A. Which sorry? In that paragraph there, you mean?
A. Well, the very last phrase. The Commission it goes back to what I was saying earlier about the Commission was concerned that the case suggested that there was a sort of broader attempt to whilst the News of the World was apparently abiding by the code and, indeed, regularly phoning us up for advice on the application of the code and giving the appearance that the code was being abided by, that actually the Mulcaire/Goodman situation suggested that they were effectively subcontracting breaches of the code and the law and that was the concern that refers to.
Q. Of course, Mr Goodman himself was committing breaches of the code rather than subcontracting them, wasn't he?
A. Yes, but the Mulcaire situation, I think, particularly suggested that there may have been a subcontracting of breaches as well.
Q. In the next paragraph you say I paraphrase that you were minded to ask questions of Mr Coulson. He resigned and it followed that such an inquiry was no longer appropriate. Are you saying it was outside your powers to ask questions of Mr Coulson?
A. The PCC did discuss whether it should ask him any questions, and my recollection is that the PCC's powers being rooted in the consent of the industry and the powers given to it by the industry wouldn't have had any traction with him. Subsequently I said to Parliament that I think that was a mistake, and that at least the PCC should have been seen to ask him, even if he'd said, "No, I'm not helping you."
LORD JUSTICE LEVESON
That would have been tremendously powerful, wouldn't it?
LORD JUSTICE LEVESON
If he refuses to speak to the PCC.
A. Exactly, and this is why it wasn't my decision. It was the decision of the PCC but I personally have accepted that.

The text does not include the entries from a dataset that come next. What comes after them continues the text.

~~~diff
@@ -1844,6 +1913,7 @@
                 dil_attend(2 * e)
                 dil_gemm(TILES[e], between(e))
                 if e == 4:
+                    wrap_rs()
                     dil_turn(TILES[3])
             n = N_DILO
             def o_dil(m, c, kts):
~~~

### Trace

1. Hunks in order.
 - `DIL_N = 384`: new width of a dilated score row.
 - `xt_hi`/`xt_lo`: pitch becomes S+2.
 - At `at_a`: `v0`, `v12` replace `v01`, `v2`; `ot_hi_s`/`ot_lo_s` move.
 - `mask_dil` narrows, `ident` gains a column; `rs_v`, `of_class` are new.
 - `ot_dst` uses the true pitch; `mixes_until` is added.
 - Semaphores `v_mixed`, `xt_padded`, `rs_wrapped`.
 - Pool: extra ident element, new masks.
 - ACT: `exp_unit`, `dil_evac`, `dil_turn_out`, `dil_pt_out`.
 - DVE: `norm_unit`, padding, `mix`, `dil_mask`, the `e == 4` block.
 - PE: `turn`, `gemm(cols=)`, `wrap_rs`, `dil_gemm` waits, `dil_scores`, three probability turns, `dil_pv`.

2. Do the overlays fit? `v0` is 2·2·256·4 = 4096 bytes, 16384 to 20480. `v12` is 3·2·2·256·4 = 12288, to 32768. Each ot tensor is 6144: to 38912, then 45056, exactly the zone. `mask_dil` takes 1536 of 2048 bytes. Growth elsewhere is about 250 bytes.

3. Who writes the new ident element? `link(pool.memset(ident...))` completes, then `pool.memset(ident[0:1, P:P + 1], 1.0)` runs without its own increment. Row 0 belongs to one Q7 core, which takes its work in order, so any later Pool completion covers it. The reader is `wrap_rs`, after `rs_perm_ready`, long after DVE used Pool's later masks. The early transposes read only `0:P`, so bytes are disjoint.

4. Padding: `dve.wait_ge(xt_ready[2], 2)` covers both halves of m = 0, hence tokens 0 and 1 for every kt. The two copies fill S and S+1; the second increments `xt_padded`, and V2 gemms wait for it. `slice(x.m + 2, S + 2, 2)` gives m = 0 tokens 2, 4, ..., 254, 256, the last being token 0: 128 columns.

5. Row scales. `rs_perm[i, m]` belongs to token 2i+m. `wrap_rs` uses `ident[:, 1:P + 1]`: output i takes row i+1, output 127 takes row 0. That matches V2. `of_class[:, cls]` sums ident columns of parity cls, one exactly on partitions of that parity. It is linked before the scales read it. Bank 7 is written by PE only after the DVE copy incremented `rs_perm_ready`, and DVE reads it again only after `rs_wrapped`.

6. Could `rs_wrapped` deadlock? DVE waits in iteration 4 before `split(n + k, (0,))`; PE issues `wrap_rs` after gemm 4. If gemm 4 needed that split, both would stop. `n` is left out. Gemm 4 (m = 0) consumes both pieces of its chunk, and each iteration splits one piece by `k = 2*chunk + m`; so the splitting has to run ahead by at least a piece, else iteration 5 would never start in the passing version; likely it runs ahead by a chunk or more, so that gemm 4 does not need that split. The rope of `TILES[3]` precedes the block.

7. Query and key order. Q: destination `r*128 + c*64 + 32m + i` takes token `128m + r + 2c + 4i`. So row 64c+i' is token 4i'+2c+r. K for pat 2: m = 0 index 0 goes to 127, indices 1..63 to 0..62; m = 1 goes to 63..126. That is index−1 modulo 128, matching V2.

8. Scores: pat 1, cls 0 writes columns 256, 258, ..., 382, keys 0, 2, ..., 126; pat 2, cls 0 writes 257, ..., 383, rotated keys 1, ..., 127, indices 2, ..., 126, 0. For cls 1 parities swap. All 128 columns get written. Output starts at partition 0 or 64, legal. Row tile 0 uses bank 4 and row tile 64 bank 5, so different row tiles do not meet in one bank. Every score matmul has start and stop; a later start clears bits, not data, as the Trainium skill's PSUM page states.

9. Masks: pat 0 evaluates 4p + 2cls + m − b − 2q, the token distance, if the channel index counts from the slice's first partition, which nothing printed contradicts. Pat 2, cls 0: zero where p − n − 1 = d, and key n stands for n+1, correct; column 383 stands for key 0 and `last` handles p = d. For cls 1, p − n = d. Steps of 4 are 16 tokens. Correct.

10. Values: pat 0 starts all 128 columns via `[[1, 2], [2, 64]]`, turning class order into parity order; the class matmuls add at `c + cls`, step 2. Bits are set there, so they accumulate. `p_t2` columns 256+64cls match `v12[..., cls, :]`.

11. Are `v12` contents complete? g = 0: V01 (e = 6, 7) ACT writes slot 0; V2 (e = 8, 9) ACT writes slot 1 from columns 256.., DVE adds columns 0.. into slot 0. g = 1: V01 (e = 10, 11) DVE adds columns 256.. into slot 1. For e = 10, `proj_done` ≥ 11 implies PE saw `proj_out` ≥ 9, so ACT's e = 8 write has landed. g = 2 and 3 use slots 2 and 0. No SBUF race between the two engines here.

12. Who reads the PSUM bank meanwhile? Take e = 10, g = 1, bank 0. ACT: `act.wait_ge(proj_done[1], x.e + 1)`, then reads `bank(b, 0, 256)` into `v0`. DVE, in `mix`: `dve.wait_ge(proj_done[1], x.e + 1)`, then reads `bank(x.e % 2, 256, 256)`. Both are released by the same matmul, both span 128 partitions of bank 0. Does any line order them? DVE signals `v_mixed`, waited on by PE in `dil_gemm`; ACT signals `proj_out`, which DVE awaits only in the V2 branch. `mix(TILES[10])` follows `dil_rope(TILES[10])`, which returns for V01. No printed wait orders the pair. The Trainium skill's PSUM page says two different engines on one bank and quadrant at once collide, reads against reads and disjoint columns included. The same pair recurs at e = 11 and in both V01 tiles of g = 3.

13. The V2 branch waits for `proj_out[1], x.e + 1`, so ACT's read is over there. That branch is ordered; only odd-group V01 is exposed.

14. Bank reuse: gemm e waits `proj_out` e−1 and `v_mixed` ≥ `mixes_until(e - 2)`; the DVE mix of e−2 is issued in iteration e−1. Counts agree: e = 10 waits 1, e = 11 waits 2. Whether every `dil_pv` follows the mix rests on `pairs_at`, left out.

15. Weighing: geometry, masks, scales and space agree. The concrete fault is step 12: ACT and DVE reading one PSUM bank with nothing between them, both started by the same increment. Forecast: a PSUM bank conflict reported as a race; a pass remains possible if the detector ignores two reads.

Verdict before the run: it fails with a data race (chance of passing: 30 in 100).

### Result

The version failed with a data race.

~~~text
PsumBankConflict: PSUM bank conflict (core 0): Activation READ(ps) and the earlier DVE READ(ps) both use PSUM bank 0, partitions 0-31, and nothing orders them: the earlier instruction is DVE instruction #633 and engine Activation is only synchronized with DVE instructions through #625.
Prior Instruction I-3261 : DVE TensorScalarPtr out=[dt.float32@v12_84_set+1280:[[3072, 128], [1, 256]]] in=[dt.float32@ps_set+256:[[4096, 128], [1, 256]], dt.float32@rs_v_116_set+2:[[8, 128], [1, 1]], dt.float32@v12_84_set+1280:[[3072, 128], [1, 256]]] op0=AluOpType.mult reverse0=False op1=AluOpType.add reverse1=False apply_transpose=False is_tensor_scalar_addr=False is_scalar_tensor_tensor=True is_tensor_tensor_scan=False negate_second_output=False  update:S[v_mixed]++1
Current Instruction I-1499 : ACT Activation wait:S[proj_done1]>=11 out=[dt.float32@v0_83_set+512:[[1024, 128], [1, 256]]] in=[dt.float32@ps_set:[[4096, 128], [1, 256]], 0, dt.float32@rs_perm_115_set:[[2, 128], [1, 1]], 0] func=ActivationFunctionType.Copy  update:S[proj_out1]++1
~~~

It might be said, again, to be taking a somewhat restrictive and timorous approach, that you don't go down a certain road because you feel your powers may not permit it but you never try and see what happens, because Mr Coulson could have said no and he would have been within his rights to have done so, but that itself, the act of saying no, might have created certain ramifications for him, wouldn't it?
A. Absolutely. No, I accepted that some time ago, and obviously, as I said, that was the decision that the PCC made at that time.
Q. Yes. Are you suggesting it wasn't your decision, it was made at board level or
A. I wasn't a member of the board; I was just the secretary of the board. I think that's important to bear in mind. None of these decisions were mine.
Q. Okay. I haven't dealt with the bit in bold higher up that column, Mr Toulmin. You say, five lines from the bottom: "At all times it made clear that phone message tapping was totally unacceptable unless there was a clear public interest reason for carrying it out." Of course, under the relevant statute, which you refer to a bit higher up, there isn't a public interest defence, is there?
A. No, I think that's right, and I suspect what this means, without having reference to what was said, was that phone message tapping was a breach of the law and the code, and I think that there was some discussion about that clause of the code, actually, containing a public interest exception.
Q. It's clause 10, isn't it? Clause 10 covers all subterfuge, including phone hacking, and suggests, indeed states, that there's a public interest defence in terms of the code throughout.
Q. But of course under the criminal law there isn't always a public interest defence. There is in relation to data protection but not phone hacking, isn't there?
Q. Was any consideration given to amending the code to make that clear, clause 10?
A. I can't remember. I mean, that will obviously be a question for the Code of Practice Committee, which will have all the relevant minutes and what was discussed, you know, as a result of all this.
Q. Can I look at the next page, Data Protection Act. The point that's made here is that the Commission and the Information Commissioner work in complementary fashion. The Information Commissioner is responsible for regulation of data protection; that's right, isn't it?
Q. Then you say, or rather the document says, towards the bottom of the passage in the middle of the page: "However, it also believes that That's the Commission?
A. Oh yes.
Q. the proposal to jail journalists for breaking the Act is disproportionate and would send out a worrying signal. In any case, the argument in favour of such a move has not been made out." There the Commission is adopting a specific position on a point of politics or principle, isn't it?
A. It seems to be, yes.
Q. It is siding clearly with the press on the amendment to Section 55, isn't it?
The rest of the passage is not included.